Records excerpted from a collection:
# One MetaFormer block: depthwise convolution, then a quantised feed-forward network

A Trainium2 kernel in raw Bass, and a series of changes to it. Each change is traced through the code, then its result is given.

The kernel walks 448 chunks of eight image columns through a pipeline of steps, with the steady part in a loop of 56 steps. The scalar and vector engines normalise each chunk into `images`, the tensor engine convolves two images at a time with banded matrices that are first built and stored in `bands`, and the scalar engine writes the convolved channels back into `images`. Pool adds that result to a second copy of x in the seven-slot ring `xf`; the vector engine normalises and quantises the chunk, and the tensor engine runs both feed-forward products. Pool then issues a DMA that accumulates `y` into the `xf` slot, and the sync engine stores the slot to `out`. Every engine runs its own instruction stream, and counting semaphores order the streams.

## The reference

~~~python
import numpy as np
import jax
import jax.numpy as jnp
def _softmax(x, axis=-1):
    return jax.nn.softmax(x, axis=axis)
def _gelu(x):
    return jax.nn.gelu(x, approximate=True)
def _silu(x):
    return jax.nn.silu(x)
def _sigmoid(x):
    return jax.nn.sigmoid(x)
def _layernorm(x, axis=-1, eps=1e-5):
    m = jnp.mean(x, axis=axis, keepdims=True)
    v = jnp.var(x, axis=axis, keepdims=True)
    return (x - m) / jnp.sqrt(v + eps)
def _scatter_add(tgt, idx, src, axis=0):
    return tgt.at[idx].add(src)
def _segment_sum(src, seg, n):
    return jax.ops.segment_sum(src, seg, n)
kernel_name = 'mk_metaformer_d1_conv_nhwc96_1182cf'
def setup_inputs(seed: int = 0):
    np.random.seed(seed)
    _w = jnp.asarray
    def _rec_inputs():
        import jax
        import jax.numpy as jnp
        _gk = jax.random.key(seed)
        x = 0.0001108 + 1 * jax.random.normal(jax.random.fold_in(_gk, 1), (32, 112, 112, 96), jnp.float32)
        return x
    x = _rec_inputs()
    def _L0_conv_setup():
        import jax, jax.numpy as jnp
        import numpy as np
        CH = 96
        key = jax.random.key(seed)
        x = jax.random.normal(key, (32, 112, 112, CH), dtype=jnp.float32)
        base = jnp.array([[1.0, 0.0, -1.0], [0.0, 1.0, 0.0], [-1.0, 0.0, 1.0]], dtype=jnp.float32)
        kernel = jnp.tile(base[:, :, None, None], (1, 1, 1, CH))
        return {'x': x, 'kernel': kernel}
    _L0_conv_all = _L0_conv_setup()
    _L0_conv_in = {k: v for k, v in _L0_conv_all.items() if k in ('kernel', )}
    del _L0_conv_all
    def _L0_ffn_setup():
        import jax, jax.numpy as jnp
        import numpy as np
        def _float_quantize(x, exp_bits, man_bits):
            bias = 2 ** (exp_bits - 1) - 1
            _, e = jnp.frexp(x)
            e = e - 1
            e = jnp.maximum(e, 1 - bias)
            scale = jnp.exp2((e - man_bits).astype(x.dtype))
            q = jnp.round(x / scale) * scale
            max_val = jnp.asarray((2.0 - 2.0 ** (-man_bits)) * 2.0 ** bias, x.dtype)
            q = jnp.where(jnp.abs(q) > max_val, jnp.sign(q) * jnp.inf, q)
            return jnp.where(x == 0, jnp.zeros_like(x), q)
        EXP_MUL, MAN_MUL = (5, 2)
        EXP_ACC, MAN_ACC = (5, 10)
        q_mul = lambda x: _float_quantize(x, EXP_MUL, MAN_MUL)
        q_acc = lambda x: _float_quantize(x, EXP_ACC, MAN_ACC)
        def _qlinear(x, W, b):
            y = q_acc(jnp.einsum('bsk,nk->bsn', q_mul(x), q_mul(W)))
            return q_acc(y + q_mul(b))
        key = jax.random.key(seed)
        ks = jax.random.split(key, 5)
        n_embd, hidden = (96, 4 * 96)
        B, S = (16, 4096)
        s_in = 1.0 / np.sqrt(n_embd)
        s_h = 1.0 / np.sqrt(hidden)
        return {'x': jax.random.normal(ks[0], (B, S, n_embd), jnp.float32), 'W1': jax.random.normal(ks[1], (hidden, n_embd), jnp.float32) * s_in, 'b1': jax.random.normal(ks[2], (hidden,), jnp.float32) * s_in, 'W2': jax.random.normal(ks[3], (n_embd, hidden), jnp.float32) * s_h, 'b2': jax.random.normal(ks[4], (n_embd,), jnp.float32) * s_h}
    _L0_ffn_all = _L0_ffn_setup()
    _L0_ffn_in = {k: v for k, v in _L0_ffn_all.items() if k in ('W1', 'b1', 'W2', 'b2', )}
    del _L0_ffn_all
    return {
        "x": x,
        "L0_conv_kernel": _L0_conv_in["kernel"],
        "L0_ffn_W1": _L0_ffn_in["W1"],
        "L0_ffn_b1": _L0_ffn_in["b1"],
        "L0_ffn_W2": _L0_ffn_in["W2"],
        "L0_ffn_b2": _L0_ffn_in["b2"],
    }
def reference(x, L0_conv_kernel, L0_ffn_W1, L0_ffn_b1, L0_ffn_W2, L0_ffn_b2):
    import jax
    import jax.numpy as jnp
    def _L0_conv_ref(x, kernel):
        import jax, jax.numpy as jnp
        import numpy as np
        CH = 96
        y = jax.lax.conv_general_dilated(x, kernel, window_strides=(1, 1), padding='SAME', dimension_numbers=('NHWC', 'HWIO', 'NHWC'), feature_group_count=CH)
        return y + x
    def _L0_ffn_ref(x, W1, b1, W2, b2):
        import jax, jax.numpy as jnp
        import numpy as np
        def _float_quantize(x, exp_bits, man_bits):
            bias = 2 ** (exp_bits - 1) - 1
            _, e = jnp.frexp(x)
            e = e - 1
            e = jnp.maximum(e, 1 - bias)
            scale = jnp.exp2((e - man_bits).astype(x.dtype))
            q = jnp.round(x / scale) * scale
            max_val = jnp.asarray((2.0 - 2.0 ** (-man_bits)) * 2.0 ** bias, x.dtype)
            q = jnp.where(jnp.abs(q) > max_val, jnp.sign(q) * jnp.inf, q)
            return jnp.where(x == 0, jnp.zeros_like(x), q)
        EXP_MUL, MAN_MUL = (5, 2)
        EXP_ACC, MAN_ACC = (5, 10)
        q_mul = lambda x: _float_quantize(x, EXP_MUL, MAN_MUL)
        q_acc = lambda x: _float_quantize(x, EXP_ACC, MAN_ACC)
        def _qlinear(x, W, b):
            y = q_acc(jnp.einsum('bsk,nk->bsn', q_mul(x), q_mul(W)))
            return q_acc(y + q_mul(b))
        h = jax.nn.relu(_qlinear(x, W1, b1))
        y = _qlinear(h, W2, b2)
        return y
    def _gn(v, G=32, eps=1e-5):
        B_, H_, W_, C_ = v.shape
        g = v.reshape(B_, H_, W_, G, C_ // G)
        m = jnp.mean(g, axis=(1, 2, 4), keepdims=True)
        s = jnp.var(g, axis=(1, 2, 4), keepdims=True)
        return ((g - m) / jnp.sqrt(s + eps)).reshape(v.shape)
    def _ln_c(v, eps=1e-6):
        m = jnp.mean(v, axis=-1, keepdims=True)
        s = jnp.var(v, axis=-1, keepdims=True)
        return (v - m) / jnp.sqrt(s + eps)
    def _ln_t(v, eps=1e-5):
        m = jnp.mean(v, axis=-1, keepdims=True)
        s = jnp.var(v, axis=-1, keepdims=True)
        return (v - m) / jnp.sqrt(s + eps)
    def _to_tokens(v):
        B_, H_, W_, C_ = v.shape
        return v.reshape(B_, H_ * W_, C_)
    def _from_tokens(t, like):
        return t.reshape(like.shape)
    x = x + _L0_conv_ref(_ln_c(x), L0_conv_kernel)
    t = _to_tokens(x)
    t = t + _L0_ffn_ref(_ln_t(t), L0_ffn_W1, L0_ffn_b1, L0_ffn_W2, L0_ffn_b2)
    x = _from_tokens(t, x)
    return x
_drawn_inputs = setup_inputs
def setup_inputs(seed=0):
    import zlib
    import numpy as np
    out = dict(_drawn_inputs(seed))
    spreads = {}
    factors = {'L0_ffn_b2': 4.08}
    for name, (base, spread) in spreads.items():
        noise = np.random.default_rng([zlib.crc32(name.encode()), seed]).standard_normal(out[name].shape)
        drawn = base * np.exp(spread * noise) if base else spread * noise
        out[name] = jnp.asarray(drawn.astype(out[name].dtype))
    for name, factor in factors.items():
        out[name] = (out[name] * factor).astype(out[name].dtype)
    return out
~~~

* Exercise prompt:
Out of the records above, pick each line that contains the string "spreads".

* Written answer:
    spreads = {}
    for name, (base, spread) in spreads.items():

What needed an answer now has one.